History

United Kingdom
- Builder: Canada
- Launched: 1842
- Fate: Wrecked 12 November 1844

General characteristics
- Tons burthen: Old Act: 619 (bm); New Act (post 1836): 776(bm);
- Complement: 34

= Briton (1842 ship) =

Canadian ship (1842–1844)

Briton was launched in Canada in 1842. She sailed to Britain and was registered there with homeport of Greenock. She first appeared in Lloyd's Register (LR) in the volume for 1843. She was wrecked in November 1844.

| Year | Master | Owner | Trade | Source |
|---|---|---|---|---|
| 1843 | Robertson | Cuthbert | Clyde-Bombay | LR |

On her second voyage Briton, Bell, master, sailed to Sydney, New South Wales. There she embarked two or three companies of the 80th Regiment of Foot, which was transferring from Sydney to Calcutta after seven years in Australia. The regiment marched out of its barracks on 12 August 1844 and embarked on four vessels: Briton, Enmore, Lloyds, and . In all, there were 431 people on board Briton: her crew, the soldiers and their dependents.

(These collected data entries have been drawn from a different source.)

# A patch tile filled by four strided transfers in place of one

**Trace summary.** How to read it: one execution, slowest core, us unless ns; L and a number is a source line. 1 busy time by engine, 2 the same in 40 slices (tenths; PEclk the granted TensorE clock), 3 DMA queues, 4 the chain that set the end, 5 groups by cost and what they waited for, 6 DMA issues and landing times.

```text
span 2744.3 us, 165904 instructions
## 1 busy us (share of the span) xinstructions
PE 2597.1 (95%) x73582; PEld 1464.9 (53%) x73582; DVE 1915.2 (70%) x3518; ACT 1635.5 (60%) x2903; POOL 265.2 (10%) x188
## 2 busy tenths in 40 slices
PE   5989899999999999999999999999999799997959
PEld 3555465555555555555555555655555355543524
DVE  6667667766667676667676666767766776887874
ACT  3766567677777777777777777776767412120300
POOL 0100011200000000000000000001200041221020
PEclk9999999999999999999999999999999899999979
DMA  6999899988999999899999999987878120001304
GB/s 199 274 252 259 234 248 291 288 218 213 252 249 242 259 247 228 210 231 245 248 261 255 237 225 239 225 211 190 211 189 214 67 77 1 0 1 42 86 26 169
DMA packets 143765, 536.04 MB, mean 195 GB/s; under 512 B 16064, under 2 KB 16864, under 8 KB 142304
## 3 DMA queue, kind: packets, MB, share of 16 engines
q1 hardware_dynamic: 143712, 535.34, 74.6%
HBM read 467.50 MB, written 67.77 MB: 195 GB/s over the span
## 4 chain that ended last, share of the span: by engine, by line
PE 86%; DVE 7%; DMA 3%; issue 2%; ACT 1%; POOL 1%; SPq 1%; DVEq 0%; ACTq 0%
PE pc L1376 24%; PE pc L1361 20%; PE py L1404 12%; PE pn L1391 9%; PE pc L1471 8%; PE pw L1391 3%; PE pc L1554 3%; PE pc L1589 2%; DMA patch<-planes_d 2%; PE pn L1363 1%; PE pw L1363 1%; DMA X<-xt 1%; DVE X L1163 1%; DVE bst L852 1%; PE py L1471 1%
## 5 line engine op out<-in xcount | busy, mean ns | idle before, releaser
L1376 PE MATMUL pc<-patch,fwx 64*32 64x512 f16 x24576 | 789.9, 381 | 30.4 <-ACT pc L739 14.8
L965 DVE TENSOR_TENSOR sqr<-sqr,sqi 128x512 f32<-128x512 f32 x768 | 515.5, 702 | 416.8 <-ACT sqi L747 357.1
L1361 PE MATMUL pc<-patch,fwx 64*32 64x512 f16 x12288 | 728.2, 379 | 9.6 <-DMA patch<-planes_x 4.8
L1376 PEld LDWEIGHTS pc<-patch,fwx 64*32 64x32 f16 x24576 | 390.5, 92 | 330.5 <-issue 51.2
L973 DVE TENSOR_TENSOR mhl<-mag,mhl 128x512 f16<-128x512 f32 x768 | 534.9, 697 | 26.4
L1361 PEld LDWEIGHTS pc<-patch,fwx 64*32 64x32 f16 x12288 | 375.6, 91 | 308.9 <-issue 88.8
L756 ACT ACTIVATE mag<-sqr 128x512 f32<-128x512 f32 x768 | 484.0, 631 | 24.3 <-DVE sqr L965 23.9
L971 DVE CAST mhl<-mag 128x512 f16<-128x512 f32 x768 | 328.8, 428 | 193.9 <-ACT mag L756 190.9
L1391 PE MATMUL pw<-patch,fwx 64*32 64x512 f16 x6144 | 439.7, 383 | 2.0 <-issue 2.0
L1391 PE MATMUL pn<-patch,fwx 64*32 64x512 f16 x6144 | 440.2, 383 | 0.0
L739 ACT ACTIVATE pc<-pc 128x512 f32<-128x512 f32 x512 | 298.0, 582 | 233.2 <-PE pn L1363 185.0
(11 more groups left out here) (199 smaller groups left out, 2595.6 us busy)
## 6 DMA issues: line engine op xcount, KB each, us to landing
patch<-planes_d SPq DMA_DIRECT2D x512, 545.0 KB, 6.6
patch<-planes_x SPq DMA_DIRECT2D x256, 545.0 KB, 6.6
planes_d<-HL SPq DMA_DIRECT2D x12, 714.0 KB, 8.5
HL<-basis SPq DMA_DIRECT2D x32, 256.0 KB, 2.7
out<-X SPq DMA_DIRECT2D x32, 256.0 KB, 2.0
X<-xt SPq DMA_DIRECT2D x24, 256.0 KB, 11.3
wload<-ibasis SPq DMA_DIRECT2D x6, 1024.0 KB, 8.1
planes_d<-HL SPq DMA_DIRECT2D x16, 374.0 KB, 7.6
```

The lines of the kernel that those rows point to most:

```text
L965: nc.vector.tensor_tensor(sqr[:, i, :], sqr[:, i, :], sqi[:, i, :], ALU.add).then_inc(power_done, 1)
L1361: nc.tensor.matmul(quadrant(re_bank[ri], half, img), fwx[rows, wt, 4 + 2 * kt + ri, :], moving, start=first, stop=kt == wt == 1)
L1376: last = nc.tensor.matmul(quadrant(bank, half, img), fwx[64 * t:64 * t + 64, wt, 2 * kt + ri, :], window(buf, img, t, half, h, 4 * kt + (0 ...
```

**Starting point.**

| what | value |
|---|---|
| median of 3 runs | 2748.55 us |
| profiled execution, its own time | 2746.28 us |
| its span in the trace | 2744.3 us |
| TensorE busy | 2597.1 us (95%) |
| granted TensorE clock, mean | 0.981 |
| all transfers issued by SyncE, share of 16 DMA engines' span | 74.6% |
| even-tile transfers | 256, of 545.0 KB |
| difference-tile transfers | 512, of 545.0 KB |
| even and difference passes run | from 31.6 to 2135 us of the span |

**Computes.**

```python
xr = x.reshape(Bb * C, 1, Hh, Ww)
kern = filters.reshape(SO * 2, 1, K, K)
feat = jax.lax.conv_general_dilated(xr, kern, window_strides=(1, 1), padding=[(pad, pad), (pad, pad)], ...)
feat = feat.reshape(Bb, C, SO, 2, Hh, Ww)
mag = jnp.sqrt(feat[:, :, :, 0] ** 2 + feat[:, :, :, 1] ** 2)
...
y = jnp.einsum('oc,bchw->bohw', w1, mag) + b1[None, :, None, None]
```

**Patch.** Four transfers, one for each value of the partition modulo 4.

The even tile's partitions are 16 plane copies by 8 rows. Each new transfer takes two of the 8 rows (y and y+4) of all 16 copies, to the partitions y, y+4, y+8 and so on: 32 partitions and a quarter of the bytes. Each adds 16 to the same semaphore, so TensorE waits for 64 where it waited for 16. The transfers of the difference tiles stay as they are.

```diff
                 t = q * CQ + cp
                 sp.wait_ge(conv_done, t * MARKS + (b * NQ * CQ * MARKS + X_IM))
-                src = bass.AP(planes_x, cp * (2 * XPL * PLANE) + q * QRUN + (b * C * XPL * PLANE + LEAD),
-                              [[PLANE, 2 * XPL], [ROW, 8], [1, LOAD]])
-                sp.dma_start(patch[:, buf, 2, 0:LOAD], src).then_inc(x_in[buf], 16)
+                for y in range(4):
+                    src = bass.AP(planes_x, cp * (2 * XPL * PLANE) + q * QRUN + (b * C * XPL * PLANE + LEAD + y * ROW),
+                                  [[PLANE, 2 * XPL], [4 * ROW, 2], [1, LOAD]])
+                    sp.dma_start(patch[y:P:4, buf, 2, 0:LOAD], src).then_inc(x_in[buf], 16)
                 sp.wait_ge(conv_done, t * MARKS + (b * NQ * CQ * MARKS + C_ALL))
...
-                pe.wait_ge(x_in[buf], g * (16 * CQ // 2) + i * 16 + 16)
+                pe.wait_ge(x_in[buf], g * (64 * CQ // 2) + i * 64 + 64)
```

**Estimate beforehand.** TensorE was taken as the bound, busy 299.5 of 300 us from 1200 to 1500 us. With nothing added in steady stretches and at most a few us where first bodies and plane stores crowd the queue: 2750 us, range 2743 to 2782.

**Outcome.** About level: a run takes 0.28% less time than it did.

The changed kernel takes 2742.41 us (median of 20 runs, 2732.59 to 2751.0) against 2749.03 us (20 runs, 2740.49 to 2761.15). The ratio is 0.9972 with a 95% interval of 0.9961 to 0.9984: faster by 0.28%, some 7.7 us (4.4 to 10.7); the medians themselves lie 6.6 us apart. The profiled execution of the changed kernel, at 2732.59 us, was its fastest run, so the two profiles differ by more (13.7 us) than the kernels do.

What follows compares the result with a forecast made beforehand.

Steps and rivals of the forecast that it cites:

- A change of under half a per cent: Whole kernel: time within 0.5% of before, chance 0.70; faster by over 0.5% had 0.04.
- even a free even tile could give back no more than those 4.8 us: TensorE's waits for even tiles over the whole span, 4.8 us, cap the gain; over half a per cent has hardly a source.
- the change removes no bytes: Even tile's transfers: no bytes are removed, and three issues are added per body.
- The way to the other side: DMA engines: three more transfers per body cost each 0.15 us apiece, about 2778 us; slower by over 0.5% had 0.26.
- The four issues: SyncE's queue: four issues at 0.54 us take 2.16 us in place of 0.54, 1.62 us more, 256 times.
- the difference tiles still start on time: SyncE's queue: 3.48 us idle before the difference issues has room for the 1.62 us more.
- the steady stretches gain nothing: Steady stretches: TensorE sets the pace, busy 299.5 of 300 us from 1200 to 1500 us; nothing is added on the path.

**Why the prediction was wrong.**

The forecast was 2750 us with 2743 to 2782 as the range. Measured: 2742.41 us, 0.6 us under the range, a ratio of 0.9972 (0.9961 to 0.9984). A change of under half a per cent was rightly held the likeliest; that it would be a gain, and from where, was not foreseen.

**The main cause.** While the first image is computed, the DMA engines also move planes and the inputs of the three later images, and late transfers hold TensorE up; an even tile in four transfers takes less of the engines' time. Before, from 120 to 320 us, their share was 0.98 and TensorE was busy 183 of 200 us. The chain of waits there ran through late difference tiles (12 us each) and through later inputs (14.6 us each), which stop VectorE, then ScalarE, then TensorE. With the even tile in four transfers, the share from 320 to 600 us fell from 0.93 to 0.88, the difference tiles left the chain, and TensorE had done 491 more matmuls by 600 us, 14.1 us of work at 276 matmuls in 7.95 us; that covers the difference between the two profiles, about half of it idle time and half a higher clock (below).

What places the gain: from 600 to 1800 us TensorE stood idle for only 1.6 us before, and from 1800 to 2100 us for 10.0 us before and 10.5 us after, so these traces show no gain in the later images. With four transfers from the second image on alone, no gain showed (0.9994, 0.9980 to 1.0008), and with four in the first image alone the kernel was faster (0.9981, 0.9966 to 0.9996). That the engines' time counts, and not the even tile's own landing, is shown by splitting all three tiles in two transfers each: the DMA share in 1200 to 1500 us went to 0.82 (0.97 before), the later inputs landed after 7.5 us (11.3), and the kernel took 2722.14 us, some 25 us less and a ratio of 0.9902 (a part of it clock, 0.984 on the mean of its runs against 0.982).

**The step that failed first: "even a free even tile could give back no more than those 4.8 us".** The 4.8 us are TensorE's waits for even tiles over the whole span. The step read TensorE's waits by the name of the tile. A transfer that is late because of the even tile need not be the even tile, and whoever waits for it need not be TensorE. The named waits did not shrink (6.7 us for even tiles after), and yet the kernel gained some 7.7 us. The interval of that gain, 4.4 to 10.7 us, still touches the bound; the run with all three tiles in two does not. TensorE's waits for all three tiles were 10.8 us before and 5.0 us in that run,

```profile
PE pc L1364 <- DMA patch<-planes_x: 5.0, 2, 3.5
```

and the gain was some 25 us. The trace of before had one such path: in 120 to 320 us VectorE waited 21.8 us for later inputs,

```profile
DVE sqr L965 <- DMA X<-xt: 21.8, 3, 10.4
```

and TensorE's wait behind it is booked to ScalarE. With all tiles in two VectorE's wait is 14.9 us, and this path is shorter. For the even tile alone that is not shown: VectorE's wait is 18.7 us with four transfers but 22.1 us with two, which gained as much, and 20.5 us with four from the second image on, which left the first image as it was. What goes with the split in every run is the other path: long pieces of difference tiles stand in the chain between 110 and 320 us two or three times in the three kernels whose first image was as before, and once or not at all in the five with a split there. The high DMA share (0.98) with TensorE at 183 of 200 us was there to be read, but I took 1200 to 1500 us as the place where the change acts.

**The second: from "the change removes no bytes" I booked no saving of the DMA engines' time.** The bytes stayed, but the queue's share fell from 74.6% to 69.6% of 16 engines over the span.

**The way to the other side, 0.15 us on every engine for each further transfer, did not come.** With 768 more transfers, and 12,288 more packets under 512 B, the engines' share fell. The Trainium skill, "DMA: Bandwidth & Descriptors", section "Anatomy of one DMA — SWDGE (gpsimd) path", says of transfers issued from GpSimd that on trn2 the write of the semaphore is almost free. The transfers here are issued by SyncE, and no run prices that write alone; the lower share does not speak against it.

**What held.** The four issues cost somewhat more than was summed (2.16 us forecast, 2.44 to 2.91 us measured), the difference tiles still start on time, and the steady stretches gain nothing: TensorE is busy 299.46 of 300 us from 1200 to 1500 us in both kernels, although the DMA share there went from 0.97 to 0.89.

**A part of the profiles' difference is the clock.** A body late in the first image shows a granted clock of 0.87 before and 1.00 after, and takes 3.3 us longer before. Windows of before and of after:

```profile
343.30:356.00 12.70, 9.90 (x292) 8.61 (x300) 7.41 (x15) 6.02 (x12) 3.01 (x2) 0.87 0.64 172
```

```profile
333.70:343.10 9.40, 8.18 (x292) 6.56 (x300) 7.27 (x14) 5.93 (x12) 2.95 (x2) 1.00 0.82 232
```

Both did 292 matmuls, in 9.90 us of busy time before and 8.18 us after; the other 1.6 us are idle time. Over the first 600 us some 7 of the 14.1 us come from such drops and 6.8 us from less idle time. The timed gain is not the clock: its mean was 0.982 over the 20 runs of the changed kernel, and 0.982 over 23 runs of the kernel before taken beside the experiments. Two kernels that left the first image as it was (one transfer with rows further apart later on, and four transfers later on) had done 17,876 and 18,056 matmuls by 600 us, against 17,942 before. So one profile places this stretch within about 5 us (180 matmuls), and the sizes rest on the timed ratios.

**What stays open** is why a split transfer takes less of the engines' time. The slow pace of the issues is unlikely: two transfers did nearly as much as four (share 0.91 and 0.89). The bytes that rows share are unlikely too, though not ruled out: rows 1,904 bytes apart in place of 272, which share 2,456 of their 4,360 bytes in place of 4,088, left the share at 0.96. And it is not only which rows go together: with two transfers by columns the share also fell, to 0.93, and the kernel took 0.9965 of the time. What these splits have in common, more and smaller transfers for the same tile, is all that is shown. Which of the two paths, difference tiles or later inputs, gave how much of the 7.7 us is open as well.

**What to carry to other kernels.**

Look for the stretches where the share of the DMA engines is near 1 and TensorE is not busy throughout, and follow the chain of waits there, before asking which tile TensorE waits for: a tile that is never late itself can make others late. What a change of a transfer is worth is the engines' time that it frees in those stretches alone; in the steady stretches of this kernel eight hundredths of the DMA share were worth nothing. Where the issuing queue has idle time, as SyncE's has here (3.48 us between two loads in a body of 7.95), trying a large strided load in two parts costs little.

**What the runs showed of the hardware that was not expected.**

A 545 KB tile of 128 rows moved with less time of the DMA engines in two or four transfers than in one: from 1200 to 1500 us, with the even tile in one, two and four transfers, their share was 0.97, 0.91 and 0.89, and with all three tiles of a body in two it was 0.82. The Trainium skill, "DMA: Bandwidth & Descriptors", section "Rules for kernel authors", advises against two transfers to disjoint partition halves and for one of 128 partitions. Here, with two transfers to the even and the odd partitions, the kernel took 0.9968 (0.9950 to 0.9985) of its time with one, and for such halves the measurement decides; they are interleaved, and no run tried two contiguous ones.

The vessels then got under weigh on 15 August.

Briton called at Coppang on Timor Island to replenish water and other provisions. She then reached Singapore three weeks later. Briton transited the Straits of Malacca and was sailing towards Calcutta when she encountered a cyclone on 10 November. She was driven ashore at John Lawrence Island in the Andaman Islands on 12 November.

The same gale that wrecked Briton also wrecked , which was transporting elements of the British 10th and 50th Regiments of Foot from England to Calcutta, via Penang. The two vessels ended up about a quarter-mile from each other.

There were no losses on Briton from the wrecking, and only one on Runnymede. The survivors grouped together. After about a week they were able to repair the only surviving ship's boat, which they named Hope, and sent her to seek help. Help started to arrive after 20 days as Hope had reached Mergui, in Burma. On 28 December more supplies arrived and on 30 December so did Ayrshire and Elizabeth Ainslie. These last two evacuated the 80th Foot. On 3 January 1845 Agnes Lee arrived. She sailed on 5 January with the remaining survivors.